===== Exercise material =====

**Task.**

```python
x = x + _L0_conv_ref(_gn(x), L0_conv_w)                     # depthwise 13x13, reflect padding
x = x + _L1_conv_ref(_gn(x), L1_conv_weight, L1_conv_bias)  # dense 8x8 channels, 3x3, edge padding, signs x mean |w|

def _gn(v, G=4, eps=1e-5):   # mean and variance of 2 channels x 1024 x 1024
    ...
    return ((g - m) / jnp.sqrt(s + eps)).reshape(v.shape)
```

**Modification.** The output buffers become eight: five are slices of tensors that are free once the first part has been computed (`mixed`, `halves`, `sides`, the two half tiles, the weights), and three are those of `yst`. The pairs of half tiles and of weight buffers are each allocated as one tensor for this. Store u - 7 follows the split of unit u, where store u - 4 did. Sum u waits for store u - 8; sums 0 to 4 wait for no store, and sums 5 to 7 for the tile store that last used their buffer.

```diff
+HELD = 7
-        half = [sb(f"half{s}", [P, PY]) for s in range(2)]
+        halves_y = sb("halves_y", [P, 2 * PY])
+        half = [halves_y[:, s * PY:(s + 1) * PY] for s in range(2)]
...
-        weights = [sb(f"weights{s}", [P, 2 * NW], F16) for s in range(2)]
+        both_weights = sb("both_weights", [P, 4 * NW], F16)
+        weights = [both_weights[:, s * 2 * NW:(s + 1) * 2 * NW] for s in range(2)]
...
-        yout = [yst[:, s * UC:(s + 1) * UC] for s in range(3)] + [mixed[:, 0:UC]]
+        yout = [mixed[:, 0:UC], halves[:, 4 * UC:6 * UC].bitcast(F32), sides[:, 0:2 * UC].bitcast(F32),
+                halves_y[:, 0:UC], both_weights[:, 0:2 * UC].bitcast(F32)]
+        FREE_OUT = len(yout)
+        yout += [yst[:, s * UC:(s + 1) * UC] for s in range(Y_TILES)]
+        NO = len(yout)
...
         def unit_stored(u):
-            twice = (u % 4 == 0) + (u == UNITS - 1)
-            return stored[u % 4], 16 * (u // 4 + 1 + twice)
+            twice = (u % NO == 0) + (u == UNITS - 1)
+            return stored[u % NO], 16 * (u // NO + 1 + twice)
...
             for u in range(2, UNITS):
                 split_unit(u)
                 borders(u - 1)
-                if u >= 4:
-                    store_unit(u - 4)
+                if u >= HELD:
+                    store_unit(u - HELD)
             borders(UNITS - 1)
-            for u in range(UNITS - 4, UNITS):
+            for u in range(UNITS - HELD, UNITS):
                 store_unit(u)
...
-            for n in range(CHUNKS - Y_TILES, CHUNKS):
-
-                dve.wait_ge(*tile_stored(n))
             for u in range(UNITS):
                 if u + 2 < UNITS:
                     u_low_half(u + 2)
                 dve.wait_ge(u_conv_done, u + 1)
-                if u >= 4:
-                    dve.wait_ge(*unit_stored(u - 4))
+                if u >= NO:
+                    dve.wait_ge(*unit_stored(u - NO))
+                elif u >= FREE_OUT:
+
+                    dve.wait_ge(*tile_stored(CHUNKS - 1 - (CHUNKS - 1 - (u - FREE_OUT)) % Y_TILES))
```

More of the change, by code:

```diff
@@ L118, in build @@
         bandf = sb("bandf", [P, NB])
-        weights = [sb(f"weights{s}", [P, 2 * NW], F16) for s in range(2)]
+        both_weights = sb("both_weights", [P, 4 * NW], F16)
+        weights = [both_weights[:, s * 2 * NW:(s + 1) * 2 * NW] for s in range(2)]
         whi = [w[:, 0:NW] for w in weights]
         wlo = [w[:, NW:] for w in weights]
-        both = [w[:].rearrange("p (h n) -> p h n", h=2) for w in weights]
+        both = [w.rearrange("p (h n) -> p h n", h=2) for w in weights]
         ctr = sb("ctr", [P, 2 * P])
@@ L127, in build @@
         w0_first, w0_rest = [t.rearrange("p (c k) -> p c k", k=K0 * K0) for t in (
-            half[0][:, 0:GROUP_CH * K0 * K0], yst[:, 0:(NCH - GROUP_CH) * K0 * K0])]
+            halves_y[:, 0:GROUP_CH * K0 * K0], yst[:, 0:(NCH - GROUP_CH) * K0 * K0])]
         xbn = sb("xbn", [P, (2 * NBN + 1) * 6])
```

=====

What is being asked: If a line above holds the string "sides", copy it out.

Output:
**Modification.** The output buffers become eight: five are slices of tensors that are free once the first part has been computed (`mixed`, `halves`, `sides`, the two half tiles, the weights), and three are those of `yst`. The pairs of half tiles and of weight buffers are each allocated as one tensor for this. Store u - 7 follows the split of unit u, where store u - 4 did. Sum u waits for store u - 8; sums 0 to 4 wait for no store, and sums 5 to 7 for the tile store that last used their buffer.
+        yout = [mixed[:, 0:UC], halves[:, 4 * UC:6 * UC].bitcast(F32), sides[:, 0:2 * UC].bitcast(F32),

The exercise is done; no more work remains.